Showing posts with label moving. Show all posts
Showing posts with label moving. Show all posts

Monday, June 19, 2017

Your People, My People

"But Ruth replied, "Don't urge me to leave you or to turn back from you. 
Where you go I will go, where you stay I will stay. 
Your people will be my people and your God my God..." 
Ruth 1: 16




There is a picture that hangs on our "gallery wall" as I call it. It is a wall filled with family pictures and signs with scripture and quotes and this one in particular quotes the famous words of Ruth from the Bible when she says to Naomi, "Where you go, I will go, where you stay I will stay." I had to have it when I saw it at the store because I quoted these same words to my husband about a year ago and they were a pivotal moment in our marriage.
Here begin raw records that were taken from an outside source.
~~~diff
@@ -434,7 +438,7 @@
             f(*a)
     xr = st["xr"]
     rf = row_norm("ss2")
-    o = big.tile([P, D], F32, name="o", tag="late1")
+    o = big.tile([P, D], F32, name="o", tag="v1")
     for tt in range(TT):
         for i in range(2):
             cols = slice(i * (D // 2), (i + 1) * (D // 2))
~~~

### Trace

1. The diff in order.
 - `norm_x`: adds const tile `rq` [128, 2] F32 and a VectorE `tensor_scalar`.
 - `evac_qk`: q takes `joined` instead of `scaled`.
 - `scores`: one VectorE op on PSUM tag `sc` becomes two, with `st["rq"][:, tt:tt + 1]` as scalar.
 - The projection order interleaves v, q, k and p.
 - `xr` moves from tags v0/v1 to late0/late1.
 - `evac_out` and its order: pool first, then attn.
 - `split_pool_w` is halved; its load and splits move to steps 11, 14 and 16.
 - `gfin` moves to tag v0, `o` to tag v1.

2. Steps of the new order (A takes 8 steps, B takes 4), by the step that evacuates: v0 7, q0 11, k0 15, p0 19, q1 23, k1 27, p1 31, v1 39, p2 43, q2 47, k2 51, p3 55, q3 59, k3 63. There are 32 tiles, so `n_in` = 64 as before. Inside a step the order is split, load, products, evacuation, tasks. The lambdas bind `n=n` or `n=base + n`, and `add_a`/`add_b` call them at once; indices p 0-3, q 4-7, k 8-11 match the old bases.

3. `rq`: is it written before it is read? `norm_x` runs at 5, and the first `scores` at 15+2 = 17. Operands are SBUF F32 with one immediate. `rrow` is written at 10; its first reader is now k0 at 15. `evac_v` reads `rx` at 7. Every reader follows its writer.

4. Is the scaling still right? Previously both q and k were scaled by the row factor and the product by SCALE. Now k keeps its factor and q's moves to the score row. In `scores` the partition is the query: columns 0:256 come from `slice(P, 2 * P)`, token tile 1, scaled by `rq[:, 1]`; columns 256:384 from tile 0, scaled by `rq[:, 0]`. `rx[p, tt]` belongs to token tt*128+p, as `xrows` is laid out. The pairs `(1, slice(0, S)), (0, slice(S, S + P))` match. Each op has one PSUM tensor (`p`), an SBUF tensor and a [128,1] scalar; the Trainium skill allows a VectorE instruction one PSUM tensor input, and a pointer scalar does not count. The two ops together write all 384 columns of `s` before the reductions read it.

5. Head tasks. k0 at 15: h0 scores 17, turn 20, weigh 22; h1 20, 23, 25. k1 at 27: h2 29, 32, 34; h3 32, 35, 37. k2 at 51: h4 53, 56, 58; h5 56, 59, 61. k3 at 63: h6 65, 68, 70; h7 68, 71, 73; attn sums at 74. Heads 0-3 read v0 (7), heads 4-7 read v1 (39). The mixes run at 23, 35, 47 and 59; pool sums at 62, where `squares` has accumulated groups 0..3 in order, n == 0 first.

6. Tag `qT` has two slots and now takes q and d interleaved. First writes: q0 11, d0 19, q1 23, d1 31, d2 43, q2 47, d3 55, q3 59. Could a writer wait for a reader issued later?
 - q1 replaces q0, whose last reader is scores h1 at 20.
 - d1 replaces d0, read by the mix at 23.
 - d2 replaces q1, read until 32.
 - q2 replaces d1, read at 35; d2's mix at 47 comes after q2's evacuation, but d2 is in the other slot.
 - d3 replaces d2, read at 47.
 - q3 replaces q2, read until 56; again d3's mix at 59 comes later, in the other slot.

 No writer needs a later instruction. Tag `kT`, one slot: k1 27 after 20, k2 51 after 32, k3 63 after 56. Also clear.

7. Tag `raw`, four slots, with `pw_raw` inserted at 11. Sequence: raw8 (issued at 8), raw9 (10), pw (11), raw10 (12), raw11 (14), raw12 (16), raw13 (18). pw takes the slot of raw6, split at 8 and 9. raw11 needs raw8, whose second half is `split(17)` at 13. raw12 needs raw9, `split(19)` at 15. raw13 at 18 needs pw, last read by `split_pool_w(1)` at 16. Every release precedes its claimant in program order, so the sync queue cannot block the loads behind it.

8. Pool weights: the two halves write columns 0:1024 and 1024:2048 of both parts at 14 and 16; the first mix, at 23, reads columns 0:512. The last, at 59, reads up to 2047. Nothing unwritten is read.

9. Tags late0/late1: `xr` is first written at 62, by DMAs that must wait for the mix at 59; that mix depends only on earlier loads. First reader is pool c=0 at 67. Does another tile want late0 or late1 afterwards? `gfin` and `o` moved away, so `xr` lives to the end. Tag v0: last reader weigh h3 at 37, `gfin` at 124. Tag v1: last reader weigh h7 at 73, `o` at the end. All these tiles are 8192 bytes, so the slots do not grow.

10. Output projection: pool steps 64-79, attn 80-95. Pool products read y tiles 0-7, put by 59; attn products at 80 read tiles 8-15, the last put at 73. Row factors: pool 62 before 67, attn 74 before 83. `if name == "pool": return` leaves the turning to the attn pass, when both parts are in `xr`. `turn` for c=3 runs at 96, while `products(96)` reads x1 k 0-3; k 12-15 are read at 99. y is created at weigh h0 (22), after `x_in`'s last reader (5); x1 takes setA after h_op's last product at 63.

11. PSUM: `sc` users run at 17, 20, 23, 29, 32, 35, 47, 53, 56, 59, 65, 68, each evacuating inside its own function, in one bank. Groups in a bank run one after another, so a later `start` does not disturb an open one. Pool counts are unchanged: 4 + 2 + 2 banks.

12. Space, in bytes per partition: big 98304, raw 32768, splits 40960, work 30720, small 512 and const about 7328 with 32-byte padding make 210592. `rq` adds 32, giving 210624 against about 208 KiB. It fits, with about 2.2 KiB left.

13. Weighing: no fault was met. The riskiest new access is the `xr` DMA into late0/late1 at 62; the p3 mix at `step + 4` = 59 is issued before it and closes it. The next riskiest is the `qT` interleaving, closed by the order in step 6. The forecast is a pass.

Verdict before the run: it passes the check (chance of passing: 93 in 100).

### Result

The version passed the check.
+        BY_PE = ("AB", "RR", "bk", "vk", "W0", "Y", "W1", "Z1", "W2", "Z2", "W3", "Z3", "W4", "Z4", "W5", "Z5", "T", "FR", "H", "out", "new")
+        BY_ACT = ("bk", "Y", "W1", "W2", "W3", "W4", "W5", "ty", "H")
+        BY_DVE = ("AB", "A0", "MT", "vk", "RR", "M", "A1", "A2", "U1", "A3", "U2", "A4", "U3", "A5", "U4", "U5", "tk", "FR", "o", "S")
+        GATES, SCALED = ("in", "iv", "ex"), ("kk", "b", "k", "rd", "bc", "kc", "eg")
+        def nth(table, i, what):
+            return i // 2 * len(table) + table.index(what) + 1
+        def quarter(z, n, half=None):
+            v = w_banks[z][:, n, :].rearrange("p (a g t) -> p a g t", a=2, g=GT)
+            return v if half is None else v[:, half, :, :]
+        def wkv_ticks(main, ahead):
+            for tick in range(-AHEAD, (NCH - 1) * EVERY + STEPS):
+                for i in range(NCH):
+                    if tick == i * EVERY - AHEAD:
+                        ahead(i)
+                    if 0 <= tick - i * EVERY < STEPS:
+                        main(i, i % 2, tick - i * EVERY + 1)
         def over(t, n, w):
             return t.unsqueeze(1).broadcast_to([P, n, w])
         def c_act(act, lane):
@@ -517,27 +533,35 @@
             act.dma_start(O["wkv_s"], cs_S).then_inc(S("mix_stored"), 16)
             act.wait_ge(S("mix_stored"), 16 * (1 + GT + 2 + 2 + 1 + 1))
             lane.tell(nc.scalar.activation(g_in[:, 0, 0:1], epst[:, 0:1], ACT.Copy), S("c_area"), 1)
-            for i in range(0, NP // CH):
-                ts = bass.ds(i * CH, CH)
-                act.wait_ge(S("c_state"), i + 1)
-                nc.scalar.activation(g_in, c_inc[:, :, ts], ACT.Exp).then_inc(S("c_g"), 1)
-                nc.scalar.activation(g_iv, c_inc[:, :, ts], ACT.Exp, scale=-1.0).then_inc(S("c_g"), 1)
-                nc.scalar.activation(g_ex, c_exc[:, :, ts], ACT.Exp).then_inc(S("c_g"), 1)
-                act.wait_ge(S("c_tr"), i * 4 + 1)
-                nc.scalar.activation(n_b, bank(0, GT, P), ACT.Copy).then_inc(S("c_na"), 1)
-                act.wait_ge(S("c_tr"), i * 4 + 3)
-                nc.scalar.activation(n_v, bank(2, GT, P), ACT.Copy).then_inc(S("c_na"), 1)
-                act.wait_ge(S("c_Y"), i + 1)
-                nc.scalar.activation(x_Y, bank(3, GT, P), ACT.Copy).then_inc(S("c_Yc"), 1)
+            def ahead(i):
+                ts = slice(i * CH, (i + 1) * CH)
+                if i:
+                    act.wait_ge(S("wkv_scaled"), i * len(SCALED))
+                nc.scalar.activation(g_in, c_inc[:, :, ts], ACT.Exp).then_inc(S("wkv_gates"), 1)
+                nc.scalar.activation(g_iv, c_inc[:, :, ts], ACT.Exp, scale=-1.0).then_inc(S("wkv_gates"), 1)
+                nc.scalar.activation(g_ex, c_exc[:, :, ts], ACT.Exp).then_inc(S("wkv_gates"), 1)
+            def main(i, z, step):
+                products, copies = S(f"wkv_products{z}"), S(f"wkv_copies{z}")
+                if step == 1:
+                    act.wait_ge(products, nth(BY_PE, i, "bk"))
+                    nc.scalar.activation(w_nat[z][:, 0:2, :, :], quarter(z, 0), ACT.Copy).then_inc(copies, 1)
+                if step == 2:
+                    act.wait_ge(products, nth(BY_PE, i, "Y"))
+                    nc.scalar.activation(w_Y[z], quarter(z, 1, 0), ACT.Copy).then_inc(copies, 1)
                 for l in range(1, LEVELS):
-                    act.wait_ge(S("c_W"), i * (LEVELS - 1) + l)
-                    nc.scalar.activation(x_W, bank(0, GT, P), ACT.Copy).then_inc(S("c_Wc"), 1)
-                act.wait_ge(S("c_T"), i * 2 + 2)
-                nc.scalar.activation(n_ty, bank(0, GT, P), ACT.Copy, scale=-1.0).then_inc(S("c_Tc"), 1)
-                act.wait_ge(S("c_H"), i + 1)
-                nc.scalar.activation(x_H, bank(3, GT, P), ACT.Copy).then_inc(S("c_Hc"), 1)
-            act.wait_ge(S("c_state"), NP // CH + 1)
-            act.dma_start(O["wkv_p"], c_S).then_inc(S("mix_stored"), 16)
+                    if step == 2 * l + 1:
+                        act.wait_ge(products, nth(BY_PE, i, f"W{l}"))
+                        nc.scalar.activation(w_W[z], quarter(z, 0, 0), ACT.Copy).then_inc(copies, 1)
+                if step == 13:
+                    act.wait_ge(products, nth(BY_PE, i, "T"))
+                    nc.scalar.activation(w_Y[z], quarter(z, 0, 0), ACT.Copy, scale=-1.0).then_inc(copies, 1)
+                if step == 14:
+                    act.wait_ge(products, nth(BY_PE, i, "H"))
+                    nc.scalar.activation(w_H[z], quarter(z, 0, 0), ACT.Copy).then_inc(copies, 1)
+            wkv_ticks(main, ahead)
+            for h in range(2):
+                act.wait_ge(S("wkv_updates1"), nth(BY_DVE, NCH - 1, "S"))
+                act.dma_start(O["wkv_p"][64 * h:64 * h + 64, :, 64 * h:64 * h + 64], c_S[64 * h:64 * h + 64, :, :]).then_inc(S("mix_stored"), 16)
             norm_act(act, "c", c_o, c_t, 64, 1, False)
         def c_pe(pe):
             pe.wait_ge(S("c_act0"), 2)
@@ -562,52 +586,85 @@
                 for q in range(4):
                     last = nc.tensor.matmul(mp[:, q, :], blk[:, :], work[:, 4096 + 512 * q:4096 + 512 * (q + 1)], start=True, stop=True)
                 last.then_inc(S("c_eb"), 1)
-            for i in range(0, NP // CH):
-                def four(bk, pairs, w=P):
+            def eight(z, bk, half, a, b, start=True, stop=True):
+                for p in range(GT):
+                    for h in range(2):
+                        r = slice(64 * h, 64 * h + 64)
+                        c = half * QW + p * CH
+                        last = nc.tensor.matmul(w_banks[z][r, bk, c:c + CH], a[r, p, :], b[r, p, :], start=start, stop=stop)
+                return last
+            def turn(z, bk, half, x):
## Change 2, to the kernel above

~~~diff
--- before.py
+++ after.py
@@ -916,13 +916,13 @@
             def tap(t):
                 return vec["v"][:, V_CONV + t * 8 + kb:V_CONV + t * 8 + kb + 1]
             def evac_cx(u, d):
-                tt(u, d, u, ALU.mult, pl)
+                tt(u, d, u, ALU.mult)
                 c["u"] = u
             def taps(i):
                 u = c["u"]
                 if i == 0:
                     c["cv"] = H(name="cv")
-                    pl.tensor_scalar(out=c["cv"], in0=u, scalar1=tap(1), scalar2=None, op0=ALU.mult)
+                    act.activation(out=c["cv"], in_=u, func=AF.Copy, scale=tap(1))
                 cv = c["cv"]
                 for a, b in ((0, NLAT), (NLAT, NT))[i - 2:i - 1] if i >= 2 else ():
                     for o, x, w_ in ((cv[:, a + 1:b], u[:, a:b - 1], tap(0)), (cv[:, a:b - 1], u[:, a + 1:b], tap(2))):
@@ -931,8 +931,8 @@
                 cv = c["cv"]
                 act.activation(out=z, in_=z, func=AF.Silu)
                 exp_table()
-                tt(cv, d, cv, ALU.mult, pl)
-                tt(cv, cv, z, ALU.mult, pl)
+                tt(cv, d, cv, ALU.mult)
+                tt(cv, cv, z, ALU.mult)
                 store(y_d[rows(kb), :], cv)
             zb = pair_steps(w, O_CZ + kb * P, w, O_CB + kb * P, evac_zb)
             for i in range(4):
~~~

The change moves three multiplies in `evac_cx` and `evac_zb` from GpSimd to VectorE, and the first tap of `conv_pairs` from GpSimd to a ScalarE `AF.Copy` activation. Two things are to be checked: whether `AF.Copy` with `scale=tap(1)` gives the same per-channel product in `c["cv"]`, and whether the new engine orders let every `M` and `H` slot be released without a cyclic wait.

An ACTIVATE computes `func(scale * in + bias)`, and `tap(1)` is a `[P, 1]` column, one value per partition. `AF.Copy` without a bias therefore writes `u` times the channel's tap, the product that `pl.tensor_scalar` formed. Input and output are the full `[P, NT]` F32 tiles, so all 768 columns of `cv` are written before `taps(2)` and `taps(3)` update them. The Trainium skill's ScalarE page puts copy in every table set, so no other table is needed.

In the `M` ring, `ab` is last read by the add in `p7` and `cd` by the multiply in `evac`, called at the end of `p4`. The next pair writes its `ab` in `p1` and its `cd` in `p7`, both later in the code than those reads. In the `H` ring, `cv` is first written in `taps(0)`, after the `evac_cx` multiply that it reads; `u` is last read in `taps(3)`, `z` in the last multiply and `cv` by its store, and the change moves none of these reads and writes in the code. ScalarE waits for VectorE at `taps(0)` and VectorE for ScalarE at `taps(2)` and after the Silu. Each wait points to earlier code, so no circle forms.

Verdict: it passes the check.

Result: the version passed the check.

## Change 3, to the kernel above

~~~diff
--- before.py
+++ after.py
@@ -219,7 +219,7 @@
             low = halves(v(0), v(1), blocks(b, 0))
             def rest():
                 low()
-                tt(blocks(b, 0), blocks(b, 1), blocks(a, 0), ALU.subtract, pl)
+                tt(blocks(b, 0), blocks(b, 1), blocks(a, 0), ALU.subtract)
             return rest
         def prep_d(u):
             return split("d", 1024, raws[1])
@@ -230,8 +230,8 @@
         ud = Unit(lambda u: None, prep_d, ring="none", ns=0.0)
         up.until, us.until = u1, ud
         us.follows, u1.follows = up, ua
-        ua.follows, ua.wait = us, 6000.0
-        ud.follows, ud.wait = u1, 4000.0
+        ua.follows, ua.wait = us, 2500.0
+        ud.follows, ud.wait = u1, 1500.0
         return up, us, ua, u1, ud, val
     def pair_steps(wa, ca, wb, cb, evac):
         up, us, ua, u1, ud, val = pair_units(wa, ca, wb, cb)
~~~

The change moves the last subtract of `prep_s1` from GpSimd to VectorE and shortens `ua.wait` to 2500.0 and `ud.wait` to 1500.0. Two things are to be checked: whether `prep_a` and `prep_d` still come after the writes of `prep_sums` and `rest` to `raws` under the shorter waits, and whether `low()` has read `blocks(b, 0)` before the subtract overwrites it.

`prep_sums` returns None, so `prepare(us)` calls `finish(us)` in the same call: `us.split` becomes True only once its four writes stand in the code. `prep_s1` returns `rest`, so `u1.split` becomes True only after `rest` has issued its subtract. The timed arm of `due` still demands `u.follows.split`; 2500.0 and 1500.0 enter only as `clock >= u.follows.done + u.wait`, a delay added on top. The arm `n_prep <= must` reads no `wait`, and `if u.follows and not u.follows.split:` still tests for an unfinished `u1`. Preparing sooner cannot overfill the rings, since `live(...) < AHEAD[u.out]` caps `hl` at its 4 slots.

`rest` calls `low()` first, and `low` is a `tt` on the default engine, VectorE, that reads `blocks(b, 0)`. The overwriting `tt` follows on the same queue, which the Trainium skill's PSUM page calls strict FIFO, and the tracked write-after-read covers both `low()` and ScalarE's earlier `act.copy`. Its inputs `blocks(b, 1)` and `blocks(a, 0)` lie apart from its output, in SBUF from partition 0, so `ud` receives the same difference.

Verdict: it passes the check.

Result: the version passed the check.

You see we were about 8 months into settling into our new home in North Carolina and making friends after being relocated there, but we got word after the company buyout that we may be uprooted and asked to move again. At first I was livid! I was not having it and there was no way I was going to move my family across the country again and I didn't even want to think about it. I let my husband know that if another relocation was in the works he could go without me and I was going to go back to Dallas and be with my family. 

But on my way to church that Wednesday night, God pricked my heart and showed me that I had spoken words of separation over our family and He certainly did not want those words to take root and cause a rift between me and my husband. My dad called me that evening on the phone and after venting to him about us possibly moving again, he said words I didn't expect him to say, "It is much more important for you to be there for your husband, than for your family to be there for you." I stopped in my tracks and thought about how terrible I was being. This move would bring opportunity, growth and financial blessing to our family but I was blindsided by the inconvenience it would cause our family to make new friends, find a new church and have our children adjust to being in new schools. Now don't get me wrong those are all big things to consider, but I knew that the same kindness shown to us by our new friends in North Carolina would be shown to us in Kentucky if God was with us. 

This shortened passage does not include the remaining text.